Postby Rustsmith » Fri Aug 05, 2016 6:12 pm

Yes, 21 is too low for anyone with RLS, you need to be at least above 75 and even better if over 100. In fact, it is barely above the minimum for the rest of the population. Your doctor has two options. The first is to put you on oral iron and the second is an iron infusion.

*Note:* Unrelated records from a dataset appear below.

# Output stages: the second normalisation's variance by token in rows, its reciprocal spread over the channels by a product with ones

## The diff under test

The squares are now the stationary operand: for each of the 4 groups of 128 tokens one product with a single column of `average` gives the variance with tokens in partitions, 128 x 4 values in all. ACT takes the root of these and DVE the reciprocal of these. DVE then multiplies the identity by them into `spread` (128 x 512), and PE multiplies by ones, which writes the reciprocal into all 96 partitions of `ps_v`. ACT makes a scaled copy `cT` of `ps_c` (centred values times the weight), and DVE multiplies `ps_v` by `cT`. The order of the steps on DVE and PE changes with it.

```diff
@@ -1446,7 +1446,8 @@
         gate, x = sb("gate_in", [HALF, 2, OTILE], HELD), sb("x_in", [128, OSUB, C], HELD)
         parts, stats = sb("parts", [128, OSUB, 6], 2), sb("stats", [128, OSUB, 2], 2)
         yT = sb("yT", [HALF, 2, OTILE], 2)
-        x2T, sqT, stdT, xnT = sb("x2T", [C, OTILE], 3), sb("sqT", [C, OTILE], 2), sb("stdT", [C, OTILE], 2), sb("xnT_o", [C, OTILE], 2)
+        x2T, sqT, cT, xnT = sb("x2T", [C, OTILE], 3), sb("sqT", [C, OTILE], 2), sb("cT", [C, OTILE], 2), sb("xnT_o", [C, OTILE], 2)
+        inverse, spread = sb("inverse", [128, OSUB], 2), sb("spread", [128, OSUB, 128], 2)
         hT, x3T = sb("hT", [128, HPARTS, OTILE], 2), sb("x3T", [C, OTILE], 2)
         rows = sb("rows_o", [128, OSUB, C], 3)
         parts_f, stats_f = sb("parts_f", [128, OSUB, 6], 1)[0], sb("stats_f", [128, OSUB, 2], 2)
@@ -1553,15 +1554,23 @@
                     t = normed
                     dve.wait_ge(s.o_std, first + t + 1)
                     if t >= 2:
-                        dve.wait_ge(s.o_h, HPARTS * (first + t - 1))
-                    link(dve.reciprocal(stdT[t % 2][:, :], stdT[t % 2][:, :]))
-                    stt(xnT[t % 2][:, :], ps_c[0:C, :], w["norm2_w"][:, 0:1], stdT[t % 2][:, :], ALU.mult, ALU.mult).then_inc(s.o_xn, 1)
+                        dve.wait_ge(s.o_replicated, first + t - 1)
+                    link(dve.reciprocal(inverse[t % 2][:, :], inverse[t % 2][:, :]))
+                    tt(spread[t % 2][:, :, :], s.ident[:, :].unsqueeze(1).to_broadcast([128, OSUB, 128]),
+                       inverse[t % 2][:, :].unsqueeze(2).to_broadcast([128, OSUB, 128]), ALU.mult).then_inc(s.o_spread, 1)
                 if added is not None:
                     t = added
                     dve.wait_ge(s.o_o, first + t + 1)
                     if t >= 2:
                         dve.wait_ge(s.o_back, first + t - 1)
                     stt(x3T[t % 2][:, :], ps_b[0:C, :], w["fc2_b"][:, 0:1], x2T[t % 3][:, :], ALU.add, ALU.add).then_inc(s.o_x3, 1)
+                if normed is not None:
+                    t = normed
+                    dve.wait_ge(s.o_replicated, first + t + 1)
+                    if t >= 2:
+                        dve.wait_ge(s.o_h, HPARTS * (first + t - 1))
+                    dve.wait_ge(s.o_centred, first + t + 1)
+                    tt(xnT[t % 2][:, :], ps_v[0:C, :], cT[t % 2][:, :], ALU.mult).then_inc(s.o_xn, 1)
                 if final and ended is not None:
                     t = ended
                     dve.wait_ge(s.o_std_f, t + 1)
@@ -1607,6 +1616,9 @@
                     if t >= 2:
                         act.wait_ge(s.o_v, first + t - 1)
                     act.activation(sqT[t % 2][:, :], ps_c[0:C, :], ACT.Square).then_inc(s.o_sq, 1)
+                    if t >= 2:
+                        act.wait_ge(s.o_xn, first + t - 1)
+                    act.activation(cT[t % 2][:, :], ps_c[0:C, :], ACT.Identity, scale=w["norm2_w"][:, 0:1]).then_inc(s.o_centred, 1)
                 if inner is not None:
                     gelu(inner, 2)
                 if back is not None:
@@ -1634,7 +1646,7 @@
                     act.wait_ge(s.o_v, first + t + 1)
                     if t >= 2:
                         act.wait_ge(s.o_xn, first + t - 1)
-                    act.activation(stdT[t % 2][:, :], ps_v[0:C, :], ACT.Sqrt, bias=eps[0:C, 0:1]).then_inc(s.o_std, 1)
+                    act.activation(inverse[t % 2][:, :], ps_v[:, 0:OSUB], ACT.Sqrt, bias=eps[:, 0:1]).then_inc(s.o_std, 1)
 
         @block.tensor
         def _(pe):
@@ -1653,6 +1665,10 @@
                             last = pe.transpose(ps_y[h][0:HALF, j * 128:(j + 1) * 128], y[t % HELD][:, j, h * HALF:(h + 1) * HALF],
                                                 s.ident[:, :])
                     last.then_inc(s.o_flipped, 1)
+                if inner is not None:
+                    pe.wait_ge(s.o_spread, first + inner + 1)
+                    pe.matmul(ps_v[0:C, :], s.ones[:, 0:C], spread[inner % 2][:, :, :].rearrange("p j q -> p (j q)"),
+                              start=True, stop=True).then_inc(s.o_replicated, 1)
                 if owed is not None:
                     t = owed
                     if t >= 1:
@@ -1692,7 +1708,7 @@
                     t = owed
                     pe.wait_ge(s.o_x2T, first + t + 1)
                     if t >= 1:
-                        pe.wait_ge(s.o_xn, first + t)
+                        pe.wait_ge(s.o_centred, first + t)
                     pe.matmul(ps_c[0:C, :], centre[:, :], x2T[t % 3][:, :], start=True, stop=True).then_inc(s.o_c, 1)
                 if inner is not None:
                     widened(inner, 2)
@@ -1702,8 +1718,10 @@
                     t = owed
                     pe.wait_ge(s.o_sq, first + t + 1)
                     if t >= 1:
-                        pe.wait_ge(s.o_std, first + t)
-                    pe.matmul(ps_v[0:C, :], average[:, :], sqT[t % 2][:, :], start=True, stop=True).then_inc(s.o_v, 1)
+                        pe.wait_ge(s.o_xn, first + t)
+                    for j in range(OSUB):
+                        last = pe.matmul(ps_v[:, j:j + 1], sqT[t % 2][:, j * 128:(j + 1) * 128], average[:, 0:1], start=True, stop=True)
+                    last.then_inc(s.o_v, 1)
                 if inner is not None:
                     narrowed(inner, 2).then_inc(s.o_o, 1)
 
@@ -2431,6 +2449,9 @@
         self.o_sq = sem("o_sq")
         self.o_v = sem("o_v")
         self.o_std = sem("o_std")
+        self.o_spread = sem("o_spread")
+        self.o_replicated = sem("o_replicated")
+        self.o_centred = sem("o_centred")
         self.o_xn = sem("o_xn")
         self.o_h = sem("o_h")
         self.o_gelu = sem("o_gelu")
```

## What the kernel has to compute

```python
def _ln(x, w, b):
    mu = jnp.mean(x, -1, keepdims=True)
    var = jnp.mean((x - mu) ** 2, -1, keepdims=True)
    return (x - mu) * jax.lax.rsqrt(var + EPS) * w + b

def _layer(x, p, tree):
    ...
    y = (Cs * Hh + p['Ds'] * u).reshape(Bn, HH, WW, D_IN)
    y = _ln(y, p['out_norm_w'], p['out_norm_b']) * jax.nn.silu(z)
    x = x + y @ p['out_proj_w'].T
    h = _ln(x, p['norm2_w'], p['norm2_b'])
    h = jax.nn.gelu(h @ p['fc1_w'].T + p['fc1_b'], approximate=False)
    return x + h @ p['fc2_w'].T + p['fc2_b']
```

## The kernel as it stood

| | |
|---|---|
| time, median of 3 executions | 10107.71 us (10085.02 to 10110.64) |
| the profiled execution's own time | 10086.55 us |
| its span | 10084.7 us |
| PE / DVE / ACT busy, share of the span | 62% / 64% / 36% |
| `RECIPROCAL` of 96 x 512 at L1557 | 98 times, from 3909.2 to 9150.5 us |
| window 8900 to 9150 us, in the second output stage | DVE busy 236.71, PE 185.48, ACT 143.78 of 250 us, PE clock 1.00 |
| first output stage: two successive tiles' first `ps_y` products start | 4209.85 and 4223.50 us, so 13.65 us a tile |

Oral iron generally consists of 325 mg iron sulfate pills that are taken with either a Vitamin C tablet or with orange juice and on an empty stomach. It takes a while to raise your iron this way (weeks to months) and the pills can cause mild stomach upsets. Oral iron also does not work for everyone. Iron infusions consist of iron that is given by IV. It will raise your iron levels immediately, but can come with some risks. The infusions are also a lot more expensive.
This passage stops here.